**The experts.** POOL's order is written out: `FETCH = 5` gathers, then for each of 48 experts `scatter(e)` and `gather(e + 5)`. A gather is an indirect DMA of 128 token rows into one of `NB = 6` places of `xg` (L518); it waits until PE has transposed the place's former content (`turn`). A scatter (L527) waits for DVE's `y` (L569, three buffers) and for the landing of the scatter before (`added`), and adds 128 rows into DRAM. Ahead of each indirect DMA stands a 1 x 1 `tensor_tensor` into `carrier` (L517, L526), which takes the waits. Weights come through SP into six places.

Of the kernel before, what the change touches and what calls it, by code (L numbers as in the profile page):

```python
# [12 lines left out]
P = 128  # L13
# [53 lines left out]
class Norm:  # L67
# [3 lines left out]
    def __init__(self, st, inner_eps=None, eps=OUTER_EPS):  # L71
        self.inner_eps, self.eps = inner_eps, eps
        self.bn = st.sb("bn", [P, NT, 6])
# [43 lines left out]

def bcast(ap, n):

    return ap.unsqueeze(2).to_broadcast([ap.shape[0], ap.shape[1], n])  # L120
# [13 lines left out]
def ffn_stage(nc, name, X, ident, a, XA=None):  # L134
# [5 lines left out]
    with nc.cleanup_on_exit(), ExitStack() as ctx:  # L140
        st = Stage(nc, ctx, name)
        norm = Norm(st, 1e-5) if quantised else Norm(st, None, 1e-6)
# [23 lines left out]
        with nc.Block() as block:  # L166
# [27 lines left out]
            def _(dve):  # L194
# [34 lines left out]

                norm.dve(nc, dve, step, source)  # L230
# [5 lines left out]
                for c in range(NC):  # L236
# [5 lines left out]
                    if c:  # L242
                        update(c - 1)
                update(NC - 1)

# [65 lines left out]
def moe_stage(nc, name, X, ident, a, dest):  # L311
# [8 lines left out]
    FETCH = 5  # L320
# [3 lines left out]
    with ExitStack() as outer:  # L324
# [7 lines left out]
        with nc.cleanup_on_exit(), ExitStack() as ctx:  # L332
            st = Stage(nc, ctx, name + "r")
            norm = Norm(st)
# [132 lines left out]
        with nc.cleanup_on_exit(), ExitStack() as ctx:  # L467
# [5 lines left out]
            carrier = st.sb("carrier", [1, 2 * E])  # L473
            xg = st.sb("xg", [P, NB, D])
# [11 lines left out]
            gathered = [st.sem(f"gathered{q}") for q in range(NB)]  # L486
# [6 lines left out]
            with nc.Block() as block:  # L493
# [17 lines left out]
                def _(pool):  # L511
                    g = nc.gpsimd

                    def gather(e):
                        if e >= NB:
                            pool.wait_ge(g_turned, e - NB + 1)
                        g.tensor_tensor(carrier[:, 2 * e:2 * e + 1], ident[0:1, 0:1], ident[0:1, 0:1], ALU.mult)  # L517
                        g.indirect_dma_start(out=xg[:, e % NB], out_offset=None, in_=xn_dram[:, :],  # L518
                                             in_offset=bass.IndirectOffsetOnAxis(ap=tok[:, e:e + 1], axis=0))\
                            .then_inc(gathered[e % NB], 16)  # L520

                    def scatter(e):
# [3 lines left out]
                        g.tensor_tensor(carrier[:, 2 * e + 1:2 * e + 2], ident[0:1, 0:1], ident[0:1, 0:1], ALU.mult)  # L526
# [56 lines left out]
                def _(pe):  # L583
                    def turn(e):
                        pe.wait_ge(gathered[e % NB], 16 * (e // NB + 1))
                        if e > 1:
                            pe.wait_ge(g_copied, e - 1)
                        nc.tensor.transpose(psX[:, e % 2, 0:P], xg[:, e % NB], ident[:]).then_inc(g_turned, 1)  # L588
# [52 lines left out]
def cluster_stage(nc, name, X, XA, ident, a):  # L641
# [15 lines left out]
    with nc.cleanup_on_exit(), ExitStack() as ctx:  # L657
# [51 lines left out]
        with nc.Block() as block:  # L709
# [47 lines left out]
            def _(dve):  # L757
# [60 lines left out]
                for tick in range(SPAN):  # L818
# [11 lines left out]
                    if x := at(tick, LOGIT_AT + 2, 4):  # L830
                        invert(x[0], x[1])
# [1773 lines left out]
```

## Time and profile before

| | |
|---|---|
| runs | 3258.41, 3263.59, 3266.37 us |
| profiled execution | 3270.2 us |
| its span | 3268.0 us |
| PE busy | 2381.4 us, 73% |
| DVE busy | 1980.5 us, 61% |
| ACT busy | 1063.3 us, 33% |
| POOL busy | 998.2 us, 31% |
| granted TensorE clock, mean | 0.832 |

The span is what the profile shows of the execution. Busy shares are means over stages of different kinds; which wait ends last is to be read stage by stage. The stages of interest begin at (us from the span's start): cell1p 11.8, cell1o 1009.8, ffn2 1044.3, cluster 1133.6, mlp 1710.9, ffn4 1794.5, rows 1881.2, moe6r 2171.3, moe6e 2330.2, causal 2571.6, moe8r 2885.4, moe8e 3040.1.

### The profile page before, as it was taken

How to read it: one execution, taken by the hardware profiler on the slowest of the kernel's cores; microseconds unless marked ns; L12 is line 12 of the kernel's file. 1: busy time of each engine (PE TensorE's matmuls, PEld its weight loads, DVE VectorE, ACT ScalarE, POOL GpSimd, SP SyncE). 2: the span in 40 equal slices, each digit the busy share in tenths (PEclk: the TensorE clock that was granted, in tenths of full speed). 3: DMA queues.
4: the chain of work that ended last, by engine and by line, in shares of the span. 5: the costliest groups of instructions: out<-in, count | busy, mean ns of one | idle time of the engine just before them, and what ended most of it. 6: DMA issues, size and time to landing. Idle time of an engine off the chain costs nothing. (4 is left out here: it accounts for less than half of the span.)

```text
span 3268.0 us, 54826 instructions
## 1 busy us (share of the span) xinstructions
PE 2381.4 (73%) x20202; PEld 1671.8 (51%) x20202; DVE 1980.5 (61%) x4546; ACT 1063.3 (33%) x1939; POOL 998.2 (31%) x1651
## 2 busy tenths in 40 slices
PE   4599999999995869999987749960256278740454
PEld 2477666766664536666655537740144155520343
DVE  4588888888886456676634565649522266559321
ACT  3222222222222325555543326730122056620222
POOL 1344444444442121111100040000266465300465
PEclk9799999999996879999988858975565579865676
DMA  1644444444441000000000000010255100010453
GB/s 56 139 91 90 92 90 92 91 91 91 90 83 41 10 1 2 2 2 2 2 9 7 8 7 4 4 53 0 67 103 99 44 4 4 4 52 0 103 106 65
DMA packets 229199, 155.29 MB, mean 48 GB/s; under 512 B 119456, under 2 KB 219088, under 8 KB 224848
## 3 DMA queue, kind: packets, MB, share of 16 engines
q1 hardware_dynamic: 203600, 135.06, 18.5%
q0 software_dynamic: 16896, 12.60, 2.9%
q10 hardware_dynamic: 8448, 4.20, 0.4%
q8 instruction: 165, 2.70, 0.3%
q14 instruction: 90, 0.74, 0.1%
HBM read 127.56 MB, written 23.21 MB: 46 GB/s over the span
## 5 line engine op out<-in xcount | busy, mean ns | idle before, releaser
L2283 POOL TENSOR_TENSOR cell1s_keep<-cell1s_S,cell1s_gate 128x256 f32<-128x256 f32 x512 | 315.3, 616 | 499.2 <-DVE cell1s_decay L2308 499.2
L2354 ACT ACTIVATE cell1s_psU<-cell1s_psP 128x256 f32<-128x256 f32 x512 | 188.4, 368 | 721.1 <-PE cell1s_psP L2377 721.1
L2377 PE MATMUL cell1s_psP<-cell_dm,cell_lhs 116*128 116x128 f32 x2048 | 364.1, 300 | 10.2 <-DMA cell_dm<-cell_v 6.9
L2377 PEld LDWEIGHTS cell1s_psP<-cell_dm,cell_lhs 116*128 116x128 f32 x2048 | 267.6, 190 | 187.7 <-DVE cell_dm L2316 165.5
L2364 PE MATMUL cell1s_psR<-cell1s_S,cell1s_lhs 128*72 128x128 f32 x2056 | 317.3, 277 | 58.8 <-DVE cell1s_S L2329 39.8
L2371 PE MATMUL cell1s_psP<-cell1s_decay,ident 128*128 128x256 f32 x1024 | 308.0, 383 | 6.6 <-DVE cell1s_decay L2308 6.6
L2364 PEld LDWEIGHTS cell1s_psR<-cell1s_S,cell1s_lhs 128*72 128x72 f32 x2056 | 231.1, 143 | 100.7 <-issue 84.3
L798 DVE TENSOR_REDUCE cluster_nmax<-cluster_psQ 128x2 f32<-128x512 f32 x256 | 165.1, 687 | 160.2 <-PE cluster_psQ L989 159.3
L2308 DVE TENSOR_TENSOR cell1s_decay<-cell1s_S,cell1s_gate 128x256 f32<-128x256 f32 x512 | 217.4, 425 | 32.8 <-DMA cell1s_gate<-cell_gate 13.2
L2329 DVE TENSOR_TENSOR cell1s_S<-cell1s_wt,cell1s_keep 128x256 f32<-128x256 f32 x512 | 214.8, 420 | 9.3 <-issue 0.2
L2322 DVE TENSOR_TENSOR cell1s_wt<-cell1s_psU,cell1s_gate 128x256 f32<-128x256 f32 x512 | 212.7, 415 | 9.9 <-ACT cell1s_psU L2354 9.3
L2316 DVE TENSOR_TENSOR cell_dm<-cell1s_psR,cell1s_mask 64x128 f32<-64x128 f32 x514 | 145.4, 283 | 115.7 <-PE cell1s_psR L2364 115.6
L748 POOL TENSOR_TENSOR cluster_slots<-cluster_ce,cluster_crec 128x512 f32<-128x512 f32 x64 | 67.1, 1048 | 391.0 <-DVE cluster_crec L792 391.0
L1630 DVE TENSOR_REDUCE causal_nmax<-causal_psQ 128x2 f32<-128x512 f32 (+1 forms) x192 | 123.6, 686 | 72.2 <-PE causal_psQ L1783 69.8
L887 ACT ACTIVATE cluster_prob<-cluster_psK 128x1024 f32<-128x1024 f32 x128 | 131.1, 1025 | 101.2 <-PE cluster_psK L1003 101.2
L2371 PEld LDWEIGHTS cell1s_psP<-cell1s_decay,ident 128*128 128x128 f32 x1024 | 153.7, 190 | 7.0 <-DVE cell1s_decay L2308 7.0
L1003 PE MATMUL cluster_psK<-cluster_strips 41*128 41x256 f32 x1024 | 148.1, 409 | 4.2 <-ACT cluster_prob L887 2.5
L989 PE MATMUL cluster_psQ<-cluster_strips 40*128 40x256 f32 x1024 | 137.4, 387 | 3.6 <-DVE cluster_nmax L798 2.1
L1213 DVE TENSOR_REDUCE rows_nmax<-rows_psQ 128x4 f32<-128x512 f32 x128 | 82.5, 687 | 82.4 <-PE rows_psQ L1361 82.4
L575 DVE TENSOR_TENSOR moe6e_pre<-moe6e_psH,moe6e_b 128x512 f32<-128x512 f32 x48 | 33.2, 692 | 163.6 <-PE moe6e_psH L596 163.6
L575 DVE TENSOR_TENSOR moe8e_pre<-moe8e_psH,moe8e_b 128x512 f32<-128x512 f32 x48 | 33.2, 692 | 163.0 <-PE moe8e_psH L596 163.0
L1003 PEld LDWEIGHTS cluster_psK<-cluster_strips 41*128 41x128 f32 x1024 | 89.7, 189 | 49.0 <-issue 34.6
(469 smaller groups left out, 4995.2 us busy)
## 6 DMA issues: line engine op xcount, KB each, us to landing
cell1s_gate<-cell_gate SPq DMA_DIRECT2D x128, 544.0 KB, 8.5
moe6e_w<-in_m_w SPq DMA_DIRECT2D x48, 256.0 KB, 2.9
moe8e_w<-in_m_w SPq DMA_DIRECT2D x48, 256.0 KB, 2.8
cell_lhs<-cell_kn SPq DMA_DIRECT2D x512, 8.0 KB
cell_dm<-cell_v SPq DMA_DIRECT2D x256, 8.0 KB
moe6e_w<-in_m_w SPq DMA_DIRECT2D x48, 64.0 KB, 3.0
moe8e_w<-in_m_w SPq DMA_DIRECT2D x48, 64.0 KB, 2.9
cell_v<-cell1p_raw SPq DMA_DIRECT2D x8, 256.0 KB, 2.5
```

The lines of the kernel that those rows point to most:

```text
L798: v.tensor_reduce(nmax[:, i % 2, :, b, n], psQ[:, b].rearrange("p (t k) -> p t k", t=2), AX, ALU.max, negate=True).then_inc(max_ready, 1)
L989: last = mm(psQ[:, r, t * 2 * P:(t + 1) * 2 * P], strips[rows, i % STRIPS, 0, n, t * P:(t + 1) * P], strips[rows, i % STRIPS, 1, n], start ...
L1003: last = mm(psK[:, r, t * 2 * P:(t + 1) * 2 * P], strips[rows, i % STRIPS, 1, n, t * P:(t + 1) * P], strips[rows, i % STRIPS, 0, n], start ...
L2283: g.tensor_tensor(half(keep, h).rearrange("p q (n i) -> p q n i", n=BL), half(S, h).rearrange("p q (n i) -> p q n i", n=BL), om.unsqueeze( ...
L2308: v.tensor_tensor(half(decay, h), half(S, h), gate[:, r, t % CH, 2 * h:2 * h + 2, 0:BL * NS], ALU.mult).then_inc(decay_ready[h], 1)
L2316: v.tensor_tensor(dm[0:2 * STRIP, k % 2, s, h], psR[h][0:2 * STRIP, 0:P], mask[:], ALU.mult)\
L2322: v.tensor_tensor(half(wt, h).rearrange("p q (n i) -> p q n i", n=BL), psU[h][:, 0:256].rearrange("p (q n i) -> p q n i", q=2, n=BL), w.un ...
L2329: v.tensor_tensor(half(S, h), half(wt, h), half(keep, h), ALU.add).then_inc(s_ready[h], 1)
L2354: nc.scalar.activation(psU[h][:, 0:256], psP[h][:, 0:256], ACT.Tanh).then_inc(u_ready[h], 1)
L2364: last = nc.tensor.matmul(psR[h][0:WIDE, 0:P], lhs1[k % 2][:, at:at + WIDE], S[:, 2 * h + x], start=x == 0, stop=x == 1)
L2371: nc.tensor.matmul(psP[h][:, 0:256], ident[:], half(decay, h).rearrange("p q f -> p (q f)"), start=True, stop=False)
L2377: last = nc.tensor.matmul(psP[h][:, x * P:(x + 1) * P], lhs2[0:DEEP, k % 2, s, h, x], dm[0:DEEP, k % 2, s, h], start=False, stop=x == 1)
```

● **What you will do**
For the word "over", tally the lines above that hold it and answer with the number alone.

● **Problem solution**
2